Saint John the Russian was born approximately in 1690 in Ukraine. He is one of the most renowned saints in the Orthodox Church. Being a prisoner of war and a slave to a Turkish Agha, he became famous and respected even by his Muslim master for his humility, steadfastness of faith and benevolence. He reposed on 27 May 1730, some time after receiving Holy Communion, in Prokopi of Cappadocia.

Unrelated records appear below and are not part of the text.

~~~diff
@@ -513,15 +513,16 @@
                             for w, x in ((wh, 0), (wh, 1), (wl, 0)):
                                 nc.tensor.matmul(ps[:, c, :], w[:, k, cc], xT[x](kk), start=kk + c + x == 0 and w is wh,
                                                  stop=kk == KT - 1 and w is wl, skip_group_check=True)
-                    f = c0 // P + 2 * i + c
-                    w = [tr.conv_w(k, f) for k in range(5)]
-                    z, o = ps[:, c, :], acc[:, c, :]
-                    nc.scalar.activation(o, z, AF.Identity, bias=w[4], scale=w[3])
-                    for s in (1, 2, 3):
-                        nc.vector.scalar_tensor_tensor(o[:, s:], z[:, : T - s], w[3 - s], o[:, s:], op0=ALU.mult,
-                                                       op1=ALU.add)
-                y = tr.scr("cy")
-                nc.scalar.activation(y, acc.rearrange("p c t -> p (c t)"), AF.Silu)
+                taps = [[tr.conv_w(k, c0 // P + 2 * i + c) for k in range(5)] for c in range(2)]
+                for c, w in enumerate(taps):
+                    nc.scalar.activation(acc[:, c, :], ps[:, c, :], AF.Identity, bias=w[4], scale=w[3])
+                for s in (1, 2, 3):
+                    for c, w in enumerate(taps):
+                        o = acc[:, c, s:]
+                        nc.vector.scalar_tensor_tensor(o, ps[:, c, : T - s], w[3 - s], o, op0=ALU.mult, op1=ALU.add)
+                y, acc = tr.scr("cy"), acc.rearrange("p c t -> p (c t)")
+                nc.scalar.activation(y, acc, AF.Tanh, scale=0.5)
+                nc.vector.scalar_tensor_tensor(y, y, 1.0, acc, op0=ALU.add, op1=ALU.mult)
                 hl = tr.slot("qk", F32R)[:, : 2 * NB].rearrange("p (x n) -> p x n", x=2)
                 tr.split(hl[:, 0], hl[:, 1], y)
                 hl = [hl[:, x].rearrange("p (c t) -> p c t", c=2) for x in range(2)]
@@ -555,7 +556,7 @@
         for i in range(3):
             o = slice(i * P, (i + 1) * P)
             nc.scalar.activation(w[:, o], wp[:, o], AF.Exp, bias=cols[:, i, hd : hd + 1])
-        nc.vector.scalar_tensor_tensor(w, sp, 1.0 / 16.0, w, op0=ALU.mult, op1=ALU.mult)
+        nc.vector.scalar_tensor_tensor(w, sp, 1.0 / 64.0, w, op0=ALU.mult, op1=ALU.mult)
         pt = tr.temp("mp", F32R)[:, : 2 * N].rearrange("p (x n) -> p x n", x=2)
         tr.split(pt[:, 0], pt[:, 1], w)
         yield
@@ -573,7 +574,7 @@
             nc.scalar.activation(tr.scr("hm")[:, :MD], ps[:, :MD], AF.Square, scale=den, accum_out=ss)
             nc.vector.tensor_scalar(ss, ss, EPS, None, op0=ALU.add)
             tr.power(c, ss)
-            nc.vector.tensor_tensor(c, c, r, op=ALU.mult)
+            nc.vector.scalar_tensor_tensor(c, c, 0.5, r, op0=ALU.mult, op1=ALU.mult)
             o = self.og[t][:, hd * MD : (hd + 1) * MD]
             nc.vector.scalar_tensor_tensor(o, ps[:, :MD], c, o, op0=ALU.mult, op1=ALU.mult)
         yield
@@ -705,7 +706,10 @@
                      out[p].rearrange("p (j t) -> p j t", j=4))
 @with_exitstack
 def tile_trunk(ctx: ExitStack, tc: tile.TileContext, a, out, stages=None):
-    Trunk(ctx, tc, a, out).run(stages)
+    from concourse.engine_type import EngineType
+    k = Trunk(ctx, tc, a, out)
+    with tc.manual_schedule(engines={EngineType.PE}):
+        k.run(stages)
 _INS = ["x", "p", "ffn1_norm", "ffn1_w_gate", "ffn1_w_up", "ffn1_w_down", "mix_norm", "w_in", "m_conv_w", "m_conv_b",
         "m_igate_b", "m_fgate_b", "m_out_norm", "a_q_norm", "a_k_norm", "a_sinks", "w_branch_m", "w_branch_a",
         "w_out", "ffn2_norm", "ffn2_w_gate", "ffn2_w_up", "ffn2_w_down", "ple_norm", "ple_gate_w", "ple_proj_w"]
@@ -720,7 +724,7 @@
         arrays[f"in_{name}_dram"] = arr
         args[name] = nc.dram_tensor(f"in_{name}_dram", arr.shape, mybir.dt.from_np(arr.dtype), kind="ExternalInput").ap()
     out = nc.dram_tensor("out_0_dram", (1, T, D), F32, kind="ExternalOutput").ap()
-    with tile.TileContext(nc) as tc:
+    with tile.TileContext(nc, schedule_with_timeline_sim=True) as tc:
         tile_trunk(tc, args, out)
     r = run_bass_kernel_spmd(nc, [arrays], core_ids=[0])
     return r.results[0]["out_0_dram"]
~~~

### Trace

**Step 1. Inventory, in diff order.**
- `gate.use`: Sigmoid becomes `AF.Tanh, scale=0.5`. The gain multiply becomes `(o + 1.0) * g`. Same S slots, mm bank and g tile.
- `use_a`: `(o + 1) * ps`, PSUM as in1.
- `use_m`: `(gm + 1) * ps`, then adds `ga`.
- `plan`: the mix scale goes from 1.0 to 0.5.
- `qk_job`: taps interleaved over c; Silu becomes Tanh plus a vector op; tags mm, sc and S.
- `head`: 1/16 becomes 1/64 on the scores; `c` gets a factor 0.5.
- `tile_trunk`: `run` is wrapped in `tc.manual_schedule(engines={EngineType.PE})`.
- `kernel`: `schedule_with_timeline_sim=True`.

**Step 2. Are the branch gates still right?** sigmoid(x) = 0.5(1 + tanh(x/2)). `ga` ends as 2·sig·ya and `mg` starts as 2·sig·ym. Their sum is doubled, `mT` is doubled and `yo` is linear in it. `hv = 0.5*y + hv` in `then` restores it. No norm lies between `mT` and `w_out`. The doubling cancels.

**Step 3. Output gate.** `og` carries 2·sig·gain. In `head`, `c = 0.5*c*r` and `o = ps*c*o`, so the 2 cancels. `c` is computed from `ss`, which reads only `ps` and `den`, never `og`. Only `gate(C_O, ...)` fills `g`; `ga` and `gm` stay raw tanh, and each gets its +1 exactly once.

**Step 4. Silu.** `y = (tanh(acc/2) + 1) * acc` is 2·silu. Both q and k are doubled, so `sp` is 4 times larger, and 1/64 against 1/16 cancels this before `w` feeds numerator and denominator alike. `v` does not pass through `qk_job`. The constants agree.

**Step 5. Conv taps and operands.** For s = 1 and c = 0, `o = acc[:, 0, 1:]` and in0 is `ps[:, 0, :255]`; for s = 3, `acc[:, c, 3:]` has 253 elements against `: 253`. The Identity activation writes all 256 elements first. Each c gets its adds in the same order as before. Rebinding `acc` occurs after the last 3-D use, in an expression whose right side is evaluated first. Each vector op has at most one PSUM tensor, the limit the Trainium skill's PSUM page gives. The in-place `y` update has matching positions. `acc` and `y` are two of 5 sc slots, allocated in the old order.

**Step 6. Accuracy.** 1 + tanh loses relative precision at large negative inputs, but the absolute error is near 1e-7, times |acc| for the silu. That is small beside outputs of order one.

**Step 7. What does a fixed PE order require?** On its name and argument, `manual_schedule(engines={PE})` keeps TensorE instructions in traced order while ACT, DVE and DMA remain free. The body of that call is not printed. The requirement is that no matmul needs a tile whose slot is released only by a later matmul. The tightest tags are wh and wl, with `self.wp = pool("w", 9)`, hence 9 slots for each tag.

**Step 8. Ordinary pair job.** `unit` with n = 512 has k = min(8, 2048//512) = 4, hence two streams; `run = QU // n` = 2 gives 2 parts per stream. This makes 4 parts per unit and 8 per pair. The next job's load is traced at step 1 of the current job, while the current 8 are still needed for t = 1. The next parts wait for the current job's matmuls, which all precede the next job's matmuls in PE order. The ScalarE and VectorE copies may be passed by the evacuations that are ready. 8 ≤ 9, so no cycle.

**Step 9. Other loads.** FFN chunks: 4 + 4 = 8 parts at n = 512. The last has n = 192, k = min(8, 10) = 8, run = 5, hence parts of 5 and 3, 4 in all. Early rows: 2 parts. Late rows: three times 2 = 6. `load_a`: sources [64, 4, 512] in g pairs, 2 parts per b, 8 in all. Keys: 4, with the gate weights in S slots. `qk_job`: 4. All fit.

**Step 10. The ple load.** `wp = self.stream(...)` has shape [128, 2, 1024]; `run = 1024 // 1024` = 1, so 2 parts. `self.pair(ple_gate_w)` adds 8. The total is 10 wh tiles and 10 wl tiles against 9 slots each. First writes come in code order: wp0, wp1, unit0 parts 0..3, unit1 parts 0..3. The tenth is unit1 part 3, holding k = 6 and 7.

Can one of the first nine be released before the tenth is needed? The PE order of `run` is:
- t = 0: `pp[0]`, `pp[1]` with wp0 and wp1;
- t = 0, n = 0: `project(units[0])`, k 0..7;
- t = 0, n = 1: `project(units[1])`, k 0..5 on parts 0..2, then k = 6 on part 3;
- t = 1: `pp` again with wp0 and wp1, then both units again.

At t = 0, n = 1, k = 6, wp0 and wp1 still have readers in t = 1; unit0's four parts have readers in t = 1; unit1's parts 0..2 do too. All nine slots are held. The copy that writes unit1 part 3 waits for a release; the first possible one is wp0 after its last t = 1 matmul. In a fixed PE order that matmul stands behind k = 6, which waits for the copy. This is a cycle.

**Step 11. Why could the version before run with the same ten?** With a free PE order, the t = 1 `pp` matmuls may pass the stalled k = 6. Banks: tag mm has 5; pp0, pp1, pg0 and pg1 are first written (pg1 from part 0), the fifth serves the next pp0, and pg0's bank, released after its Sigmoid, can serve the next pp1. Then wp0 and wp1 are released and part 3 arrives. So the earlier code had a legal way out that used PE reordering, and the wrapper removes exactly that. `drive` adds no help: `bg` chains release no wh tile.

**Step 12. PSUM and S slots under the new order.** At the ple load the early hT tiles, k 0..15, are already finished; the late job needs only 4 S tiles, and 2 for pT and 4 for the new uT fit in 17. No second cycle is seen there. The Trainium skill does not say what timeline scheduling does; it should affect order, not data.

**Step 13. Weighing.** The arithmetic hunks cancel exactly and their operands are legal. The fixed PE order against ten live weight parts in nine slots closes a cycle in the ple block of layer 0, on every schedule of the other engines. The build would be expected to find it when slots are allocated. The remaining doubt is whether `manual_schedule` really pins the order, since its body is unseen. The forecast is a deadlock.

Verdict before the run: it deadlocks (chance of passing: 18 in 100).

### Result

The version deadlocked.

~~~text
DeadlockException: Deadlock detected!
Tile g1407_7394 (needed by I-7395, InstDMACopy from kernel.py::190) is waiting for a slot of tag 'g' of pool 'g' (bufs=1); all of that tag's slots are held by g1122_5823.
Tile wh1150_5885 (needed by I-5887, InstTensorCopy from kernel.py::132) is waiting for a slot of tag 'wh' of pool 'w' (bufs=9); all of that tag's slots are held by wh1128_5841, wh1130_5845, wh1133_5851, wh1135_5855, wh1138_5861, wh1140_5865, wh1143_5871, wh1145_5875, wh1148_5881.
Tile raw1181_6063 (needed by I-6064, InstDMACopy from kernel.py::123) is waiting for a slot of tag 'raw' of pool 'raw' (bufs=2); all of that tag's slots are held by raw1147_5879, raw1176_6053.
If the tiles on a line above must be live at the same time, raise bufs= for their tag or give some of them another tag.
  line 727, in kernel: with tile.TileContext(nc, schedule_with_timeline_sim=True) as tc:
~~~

Saint John was given a Christian burial by order of the Agha who, as a token of his love and great respect for the Saint, gave an expensive cloth to cover his relics. Three years later a light appeared over the tomb which was seen by many. At the same time, the Saint appeared in a dream to his father confessor revealing that it was the will of God that his relics be exhumed, for his body was incorrupt. Until 1924 the relics were kept in the Church of Saint George there in Prokopi. When, however, the exchange of population took place between Greece and Turkey, and many of the Christian inhabitants of Prokopi were resettled on the island of Evia (Euboia), the relics of their beloved Saint John were also moved and were received with great acclaim and veneration by the Greeks who built a majestic temple in his honor there in the village of New Prokopi. To this day, streams of pious Greek pilgrims make their way to this village on the island of Evia, where the wonderworking Saint answers the faith of their earnest petitions with his strong and quick intercession before the throne of God.
In 1950 the Church of Saint George in Prokopi (Ürgüp) of Cappadocia was totally destroyed, being blasted with explosives. The photo above was taken in 1914.